Pavel Datsyuk, DET (projected 25-point drop) The loss of some key scorers and significant injuries to key Red Wings forwards has affected the Russian’s output this season. Remember that the Wings can still ice a top line of Datsyuk, Henrik Zetterberg, and Johan Franzen, so Datsyuk should be in for an improvement next season. Ninety points may be out of the question, given Wings coach Mike Babcock’s switch to a more-defensive system centered around the goaltending of Jimmy Howard.
Ryan Getzlaf, ANA (projected 22-point drop) Getzlaf has not produced as the first-round pick he was chosen as in many fantasy drafts. The high ankle sprain appears to almost surely end his season, but the numbers had declined well before the injury, even though playing through the injury likely also affected his production. Getzlaf has fallen across the board, with a 42 fewer penalty minutes, 78 fewer shots on goal, and 15 fewer power-play points. Also keep in mind in next year’s drafts that Getzlaf has never scored more than 25 goals in a season.
Some other interesting facts:
Here’s something to throw into to the debate over who deserves the Hart Trophy. Even though Alex Ovechkin has missed ten games this season due to injury and suspension, he has played two more minutes per game than Henrik Sedin. Do the math to determine total minutes, and Sedin will have played only 30 more minutes (about 1 ½ more games) than Ovechkin this season. However, Ovechkin far and away has the edge in points per game (1.51 to 1.34), as well as the league lead in shots on goal (360). Interestingly enough, Daniel Sedin is third with 1.31 points per game. Makes you wonder what kind of season Daniel would have had if he hadn’t been injured for 19 games.

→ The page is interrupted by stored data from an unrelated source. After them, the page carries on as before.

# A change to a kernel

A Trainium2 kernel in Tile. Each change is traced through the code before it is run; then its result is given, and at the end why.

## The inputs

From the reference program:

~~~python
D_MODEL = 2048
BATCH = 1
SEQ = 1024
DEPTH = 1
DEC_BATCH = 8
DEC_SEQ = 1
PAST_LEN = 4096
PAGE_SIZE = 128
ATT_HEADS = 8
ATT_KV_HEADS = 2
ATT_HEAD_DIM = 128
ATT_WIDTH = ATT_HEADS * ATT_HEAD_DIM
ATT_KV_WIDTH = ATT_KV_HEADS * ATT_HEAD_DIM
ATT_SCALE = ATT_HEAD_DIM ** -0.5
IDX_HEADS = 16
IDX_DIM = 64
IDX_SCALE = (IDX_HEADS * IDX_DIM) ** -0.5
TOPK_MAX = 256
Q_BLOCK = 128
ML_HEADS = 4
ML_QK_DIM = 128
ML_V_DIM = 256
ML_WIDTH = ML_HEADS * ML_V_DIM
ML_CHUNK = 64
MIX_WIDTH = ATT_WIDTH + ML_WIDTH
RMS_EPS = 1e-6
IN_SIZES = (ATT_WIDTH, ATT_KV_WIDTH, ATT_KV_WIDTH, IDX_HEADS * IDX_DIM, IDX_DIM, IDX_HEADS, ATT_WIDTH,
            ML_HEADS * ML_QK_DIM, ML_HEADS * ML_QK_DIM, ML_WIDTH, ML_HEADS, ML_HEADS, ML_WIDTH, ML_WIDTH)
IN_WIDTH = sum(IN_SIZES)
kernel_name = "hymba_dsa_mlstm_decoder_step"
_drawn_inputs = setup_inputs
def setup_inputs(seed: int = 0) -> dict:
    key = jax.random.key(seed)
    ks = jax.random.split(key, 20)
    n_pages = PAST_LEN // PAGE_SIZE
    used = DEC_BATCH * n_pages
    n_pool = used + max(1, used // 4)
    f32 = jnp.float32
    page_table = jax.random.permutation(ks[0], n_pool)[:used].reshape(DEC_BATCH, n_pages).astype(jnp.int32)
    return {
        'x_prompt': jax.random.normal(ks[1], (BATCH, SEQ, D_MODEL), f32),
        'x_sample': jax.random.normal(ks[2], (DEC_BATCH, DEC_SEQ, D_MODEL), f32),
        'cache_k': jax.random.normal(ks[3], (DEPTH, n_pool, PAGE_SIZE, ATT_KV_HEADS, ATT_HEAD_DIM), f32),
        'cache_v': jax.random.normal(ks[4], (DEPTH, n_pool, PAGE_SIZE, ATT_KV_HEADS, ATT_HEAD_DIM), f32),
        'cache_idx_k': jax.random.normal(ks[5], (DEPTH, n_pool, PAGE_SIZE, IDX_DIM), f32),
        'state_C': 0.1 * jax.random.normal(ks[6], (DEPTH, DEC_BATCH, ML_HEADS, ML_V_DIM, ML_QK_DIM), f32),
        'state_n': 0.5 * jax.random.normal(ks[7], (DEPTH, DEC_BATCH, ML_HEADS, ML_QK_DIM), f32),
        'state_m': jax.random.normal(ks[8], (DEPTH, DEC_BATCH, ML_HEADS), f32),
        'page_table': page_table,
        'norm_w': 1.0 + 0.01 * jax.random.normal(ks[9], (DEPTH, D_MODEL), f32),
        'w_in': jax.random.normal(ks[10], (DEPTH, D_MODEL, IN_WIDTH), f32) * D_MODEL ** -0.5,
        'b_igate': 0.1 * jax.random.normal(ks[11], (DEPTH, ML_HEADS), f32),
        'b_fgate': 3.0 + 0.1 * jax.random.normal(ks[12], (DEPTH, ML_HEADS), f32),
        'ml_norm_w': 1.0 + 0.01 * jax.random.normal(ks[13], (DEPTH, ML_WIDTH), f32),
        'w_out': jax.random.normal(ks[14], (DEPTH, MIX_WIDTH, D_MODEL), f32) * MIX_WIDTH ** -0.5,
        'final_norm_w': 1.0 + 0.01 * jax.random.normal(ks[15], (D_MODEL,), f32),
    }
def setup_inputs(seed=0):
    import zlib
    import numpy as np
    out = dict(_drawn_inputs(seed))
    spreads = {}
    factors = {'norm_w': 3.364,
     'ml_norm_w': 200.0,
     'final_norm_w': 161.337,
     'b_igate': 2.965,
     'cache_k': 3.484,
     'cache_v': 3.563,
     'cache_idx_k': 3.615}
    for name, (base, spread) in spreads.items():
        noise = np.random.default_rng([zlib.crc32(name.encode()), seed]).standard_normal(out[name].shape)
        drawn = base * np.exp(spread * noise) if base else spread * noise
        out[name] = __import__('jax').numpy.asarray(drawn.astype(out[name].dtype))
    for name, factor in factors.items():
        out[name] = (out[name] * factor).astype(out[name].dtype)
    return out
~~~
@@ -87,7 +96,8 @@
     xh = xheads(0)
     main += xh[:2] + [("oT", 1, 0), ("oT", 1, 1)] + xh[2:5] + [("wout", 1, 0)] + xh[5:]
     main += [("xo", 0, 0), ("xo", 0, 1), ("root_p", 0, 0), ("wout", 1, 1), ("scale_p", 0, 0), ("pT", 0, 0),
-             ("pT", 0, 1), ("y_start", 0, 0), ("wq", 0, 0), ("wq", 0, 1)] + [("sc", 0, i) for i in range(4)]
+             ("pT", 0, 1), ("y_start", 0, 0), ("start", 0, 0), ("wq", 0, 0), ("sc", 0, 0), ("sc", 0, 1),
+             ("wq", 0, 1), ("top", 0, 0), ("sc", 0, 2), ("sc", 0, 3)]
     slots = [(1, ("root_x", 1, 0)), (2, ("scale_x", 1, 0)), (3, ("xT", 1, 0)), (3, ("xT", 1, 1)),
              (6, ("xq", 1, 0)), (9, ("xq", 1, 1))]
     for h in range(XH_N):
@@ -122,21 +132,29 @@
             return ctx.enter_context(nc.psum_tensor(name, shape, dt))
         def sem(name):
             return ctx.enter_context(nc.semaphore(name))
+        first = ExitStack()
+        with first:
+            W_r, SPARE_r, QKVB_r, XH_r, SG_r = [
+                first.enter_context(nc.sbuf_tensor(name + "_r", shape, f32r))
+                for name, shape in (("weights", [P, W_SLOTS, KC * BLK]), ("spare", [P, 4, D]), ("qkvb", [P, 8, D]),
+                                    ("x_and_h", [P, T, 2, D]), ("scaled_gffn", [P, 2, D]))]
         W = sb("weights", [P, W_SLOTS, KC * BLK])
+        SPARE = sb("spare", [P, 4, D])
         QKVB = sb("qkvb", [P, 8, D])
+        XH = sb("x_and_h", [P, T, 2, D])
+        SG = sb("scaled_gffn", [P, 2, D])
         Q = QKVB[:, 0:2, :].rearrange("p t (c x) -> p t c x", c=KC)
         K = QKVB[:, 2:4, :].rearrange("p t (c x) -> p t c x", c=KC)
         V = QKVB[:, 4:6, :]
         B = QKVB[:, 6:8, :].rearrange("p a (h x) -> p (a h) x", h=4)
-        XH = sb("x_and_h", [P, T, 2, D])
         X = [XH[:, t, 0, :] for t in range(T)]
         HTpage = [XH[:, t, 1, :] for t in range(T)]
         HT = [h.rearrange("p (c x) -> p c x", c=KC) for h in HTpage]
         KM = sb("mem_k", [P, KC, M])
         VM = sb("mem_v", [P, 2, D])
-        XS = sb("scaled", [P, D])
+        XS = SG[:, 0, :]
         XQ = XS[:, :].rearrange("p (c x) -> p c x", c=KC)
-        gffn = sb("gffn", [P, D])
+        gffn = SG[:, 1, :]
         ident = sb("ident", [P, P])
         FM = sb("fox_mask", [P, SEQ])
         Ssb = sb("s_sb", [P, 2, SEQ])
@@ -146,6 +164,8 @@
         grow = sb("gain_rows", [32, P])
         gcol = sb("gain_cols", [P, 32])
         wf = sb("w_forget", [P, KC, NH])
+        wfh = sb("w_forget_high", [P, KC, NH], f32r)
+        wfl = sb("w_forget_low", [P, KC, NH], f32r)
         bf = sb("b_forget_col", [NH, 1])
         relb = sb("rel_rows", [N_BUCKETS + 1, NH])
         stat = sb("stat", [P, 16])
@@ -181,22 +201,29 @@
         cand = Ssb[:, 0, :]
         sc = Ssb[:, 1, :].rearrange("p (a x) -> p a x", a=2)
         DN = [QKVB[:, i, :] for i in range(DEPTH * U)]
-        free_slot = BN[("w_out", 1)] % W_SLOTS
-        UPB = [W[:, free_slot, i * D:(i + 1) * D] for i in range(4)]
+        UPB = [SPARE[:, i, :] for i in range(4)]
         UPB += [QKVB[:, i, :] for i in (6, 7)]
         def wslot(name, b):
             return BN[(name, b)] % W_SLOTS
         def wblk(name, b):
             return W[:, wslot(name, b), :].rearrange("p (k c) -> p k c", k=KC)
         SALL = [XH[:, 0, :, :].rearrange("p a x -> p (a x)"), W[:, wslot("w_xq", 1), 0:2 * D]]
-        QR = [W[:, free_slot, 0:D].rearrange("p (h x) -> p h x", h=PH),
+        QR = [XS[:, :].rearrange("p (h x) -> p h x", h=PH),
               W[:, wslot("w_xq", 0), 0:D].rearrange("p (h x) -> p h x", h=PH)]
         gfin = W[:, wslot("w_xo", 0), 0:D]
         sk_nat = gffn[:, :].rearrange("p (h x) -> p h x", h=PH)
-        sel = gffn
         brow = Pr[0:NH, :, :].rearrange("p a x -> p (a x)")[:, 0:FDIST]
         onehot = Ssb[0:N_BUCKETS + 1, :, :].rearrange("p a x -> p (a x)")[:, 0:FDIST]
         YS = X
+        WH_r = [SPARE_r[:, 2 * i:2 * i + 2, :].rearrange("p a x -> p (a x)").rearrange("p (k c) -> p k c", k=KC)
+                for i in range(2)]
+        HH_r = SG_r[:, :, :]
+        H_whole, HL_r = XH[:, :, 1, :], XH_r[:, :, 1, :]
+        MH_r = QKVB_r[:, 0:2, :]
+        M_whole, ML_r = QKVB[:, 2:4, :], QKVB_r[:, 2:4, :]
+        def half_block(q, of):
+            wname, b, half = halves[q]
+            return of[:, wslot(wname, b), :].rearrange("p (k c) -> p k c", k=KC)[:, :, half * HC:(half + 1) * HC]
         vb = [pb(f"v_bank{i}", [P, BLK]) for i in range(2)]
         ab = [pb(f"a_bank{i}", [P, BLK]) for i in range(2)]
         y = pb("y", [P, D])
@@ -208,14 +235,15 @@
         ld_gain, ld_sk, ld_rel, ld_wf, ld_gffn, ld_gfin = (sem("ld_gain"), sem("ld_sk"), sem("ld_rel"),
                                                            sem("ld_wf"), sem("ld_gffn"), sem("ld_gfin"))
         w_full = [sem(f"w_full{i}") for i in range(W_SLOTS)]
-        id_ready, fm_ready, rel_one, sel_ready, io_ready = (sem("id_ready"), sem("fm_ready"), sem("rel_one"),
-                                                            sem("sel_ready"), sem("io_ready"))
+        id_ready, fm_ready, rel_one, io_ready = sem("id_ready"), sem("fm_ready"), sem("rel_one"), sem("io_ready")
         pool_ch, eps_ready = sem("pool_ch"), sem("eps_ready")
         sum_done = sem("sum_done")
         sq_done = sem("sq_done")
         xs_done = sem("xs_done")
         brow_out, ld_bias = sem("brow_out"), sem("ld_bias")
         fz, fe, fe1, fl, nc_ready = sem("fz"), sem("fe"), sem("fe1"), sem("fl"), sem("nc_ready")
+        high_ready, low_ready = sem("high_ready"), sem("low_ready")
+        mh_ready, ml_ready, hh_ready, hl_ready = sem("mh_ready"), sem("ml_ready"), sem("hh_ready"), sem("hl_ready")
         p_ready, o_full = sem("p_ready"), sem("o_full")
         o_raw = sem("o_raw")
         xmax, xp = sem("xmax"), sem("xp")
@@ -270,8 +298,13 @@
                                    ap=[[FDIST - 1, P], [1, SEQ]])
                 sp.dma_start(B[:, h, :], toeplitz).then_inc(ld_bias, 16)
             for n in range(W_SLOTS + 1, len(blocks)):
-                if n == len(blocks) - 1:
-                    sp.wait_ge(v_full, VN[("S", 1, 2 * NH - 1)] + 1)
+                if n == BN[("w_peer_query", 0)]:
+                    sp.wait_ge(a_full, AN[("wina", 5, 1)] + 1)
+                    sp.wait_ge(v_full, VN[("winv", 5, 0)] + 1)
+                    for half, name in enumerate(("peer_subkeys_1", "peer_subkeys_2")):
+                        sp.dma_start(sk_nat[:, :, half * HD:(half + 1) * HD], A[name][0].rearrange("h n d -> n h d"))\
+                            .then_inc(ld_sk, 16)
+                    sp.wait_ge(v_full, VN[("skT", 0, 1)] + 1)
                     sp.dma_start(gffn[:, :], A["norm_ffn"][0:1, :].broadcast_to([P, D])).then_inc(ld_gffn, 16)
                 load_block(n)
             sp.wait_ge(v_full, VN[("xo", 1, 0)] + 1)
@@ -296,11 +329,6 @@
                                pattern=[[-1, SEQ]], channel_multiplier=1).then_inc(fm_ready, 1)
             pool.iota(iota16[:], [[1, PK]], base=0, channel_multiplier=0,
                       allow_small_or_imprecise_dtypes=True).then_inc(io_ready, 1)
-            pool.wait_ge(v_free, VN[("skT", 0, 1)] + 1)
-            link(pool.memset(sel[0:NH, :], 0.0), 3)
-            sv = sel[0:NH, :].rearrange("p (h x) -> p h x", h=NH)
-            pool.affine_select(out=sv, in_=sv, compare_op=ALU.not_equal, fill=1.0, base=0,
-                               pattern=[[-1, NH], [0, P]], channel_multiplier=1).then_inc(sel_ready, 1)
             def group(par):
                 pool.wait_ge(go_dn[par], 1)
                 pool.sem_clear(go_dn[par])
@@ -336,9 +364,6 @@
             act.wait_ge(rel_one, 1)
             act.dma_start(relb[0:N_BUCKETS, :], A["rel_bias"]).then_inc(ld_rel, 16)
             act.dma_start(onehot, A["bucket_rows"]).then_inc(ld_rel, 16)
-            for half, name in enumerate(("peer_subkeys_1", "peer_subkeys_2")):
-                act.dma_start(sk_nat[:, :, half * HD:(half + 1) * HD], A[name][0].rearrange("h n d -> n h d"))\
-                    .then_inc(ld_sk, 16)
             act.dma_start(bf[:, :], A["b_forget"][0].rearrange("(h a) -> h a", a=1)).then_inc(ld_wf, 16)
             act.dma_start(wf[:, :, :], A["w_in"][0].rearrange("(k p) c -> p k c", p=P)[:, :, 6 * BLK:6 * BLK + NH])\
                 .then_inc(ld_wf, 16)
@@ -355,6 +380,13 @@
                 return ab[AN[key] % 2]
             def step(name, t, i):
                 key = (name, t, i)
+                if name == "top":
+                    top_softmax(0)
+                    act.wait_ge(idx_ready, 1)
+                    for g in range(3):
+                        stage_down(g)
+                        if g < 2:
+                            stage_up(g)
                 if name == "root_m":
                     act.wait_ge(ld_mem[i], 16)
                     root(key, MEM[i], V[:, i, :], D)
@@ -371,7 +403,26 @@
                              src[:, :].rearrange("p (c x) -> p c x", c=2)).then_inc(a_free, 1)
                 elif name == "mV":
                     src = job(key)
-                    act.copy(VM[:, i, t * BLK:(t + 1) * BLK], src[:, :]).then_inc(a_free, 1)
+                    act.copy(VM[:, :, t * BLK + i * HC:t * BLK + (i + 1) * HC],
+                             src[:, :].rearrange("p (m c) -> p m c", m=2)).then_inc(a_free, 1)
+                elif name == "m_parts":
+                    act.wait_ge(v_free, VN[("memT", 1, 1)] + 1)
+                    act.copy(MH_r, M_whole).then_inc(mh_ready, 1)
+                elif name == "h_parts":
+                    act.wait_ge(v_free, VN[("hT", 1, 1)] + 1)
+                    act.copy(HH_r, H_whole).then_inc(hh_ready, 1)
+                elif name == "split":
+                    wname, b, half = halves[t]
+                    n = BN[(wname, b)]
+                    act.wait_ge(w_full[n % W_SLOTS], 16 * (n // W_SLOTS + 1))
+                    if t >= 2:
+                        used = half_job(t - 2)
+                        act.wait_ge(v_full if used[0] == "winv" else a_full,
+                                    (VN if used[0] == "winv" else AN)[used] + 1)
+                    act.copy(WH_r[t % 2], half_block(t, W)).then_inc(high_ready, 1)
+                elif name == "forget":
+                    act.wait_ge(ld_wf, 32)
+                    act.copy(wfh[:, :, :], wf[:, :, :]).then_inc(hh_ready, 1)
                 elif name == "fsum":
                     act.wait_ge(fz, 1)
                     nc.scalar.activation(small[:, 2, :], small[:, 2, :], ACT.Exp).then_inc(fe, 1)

Ovechkin’s rival Sidney Crosby, however, is far and away the league champ in faceoffs with 958 faceoffs won. Mikko Koivu, who has the second-highest total, is over 100 faceoffs behind.
Steve Downie has been well-noted for his 206 penalty minutes this season. However, he may not be known for his shot, which happens to be very accurate. Downie led all forwards who played a minimum of 60 games with a shooting percentage of 19.6%.
As expected, Ovechkin leads all forwards with a +44 ranking this season. On the other end of the scale is Patrick O’Sullivan, who sunk whichever fantasy owners hung on all season with a (-36) ranking. Hopefully you didn’t have Rod Brind’Amour on your team for any length of time, as the former Selke Trophy winner was a brutal (-28). One has to wonder why Brindy, who is a (-51) over the past two seasons, doesn’t just retire already.